Двоюродная сестра папы пережила блокаду. Папа произносил: «Тетя Флора – блокадница», – как если бы он говорил: «Тетя Флора – святая». И время от времени кто-то из взрослых обязательно говорил: «Ленинградцам во время блокады в день выдавали 125 граммов хлеба». Это кусочек размером с ладошку маленького ребенка. За этими граммами часами стояли в очереди…
Я очень сочувствовала ленинградцам. Но я не любила «есть с хлебом».
Пока ты несешь хлеб домой, тебе так и хочется вонзить зубы в теплую мякоть (это, естественно, категорически запрещалось. И вообще нельзя есть на улице. Ты ешь – а все смотрят…). А дома хлеб терял всякую привлекательность.
Мама могла иногда сказать: «Ну ладно, это – мучное, и это – мучное».
Но с бабушкой, маминой мамой, это не проходило. Бабушка, мамина мама, жила отдельно от нас. А когда приезжала, то всегда садилась смотреть, как мы с братом едим. Не есть с нами садилась, а именно смотреть: как двигаются ложки, сколько мы набираем супа. И главное, что там с хлебом:
– Ты почему ешь без хлеба? Что значит «не хочешь хлеб»? А ну сейчас же кусай! Кусай по-настоящему!
Тут я теряла способность сочувствовать ленинградцам.

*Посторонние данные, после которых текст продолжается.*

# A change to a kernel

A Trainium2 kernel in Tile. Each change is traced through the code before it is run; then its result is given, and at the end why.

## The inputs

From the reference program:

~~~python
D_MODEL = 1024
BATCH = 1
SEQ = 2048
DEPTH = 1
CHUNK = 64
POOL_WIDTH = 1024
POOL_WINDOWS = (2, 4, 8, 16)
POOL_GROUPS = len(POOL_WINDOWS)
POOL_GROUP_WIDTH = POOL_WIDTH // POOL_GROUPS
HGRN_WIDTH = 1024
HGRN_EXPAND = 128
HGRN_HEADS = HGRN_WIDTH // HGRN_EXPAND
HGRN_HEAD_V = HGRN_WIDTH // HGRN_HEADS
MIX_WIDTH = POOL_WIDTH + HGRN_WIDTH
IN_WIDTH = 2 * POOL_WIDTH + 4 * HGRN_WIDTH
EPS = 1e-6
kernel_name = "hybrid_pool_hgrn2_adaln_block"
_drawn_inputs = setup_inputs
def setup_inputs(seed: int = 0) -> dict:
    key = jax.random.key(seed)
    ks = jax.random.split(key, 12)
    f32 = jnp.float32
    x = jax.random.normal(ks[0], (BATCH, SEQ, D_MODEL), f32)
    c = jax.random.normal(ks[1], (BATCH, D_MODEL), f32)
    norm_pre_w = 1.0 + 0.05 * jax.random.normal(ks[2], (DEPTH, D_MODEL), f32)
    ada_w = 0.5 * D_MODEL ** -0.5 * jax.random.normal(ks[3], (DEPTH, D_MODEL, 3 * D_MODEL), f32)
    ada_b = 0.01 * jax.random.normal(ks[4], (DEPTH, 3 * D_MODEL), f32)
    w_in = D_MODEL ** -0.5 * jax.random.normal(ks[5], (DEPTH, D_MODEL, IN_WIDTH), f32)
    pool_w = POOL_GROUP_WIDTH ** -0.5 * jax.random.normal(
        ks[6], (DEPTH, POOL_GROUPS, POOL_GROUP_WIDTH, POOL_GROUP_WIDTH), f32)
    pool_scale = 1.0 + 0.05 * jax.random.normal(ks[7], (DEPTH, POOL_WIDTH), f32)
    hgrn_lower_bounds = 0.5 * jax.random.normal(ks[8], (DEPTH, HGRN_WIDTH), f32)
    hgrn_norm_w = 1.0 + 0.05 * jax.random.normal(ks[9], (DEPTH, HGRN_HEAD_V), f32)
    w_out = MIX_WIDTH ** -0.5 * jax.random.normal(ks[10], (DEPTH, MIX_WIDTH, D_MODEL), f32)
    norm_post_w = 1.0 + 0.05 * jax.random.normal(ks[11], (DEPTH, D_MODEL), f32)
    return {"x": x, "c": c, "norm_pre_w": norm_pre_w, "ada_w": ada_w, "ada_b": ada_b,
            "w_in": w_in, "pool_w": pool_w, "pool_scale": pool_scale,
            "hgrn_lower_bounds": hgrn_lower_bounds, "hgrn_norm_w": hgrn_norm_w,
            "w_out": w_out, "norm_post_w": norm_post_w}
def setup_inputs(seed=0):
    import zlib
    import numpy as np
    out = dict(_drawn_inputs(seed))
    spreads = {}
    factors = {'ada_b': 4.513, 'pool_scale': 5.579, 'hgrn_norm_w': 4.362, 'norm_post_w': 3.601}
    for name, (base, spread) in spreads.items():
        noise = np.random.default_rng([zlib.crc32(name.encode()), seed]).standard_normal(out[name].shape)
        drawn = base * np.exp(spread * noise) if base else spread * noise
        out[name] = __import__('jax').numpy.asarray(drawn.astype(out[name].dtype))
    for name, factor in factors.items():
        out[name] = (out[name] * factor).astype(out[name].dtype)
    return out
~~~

Я даже думала: 125 граммов – это вообще-то такой нормальный кусок. Вот сейчас он как раз и встанет у меня поперек горла. А бабушка, видимо, не разделяла маминых представлений о том, что детям следует объяснять требования и запреты. Требование есть с хлебом казалось ей безусловным, и она даже не старалась сдерживать возмущение:
– Нет, вы взгляните, она (он) и не думает кусать хлеб!.. Ты что, хочешь с голоду умереть?

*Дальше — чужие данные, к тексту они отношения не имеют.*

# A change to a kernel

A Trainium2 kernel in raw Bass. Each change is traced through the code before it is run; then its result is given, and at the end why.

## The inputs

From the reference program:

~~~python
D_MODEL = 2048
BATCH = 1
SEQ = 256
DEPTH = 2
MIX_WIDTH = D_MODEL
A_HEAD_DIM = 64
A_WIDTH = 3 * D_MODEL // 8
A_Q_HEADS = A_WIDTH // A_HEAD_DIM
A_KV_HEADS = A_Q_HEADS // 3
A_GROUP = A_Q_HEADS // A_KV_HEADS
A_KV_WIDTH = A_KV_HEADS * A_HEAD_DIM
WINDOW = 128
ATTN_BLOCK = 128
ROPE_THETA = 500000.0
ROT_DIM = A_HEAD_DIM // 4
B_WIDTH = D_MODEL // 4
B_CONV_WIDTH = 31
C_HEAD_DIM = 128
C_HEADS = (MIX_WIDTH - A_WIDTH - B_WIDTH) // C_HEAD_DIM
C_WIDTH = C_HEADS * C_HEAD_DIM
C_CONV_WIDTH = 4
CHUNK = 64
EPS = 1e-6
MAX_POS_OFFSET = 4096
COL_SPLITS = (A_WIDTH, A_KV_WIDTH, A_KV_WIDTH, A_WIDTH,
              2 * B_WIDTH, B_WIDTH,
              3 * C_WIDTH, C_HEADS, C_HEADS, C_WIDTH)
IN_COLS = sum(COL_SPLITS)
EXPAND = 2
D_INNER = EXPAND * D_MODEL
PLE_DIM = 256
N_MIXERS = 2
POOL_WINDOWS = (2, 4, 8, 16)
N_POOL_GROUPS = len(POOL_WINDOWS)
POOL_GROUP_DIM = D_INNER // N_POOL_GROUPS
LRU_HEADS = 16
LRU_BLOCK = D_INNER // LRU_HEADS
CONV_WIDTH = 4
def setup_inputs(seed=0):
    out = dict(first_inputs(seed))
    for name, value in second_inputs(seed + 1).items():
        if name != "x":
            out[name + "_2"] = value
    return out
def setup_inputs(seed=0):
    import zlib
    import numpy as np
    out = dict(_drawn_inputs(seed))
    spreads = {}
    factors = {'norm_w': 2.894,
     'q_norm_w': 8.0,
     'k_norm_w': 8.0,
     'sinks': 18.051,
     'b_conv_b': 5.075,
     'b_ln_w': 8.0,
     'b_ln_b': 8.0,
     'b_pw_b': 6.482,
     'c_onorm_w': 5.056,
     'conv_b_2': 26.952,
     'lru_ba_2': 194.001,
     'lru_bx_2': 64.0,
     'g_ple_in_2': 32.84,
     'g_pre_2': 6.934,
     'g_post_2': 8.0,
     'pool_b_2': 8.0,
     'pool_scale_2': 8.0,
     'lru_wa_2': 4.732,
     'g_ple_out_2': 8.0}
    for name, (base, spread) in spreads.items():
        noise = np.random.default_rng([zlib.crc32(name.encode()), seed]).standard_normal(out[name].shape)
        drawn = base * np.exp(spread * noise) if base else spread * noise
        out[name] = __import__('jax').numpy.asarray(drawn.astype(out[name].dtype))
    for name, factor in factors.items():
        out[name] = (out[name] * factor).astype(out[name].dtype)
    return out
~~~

А если к бабушкиному приезду в доме заканчивался черный хлеб (мамины отговорки вроде «Я как раз собиралась послать Маринку за хлебом» положения не спасали), бабушка чувствовала, что оказалась на месте преступления.

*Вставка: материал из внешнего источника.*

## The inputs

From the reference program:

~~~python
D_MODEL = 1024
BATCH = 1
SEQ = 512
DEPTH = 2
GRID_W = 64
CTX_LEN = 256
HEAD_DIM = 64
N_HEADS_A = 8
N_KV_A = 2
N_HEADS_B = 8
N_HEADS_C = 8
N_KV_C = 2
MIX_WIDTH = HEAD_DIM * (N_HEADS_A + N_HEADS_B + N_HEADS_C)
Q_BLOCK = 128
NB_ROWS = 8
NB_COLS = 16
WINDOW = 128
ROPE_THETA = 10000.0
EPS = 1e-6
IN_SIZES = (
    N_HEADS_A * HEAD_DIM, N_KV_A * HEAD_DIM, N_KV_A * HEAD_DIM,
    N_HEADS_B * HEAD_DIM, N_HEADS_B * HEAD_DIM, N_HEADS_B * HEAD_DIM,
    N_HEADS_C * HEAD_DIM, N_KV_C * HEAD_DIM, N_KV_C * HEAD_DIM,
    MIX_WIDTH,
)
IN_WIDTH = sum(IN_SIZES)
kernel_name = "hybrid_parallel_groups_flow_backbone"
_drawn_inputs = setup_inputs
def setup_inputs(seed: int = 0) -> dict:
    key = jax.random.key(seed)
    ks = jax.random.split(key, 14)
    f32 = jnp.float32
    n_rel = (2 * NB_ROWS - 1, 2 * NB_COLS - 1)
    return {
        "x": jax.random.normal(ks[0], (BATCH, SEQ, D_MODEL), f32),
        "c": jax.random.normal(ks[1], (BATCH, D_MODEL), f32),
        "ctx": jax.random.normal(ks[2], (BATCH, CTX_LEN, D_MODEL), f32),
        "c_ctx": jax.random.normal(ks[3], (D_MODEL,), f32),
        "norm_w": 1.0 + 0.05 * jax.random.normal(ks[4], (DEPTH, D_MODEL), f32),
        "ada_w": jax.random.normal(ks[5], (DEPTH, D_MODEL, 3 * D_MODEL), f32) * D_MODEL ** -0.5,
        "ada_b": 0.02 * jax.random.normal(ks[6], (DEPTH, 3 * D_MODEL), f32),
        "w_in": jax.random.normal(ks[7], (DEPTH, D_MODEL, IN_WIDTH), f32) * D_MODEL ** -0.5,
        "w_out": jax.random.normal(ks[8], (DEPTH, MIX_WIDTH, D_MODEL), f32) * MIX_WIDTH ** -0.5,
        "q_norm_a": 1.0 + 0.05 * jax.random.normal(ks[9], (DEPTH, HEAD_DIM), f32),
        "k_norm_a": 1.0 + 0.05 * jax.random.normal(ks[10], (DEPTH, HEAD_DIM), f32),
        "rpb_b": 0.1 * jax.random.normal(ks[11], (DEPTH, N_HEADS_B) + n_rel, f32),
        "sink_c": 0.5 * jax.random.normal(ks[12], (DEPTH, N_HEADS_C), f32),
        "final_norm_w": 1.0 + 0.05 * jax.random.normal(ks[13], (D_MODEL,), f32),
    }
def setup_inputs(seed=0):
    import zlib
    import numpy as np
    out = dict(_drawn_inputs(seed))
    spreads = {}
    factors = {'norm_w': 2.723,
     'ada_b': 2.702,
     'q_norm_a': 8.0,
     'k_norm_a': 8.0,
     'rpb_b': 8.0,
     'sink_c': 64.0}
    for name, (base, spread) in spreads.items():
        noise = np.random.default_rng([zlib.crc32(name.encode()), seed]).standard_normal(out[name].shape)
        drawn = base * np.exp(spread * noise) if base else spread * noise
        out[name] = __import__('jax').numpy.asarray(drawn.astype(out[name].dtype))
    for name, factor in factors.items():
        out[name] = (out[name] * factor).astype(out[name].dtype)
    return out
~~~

– У нее нет черного хлеба! – взывала бабушка к неведомому свидетелю, находившемуся где-то под потолком. – Она морит своих детей голодом!..
Слово за слово, голос бабушки усиливался, нарастал… И наконец:
– Мать-убийца! – кричала она на маму так, что мы с братом могли подавиться. Крик почти срывался на визг…
Потом бабушка неожиданно замолкала, уходила в комнату и, некрасиво обмякнув, усаживалась на диван. И сидела, бессильная, уставившись в одну точку.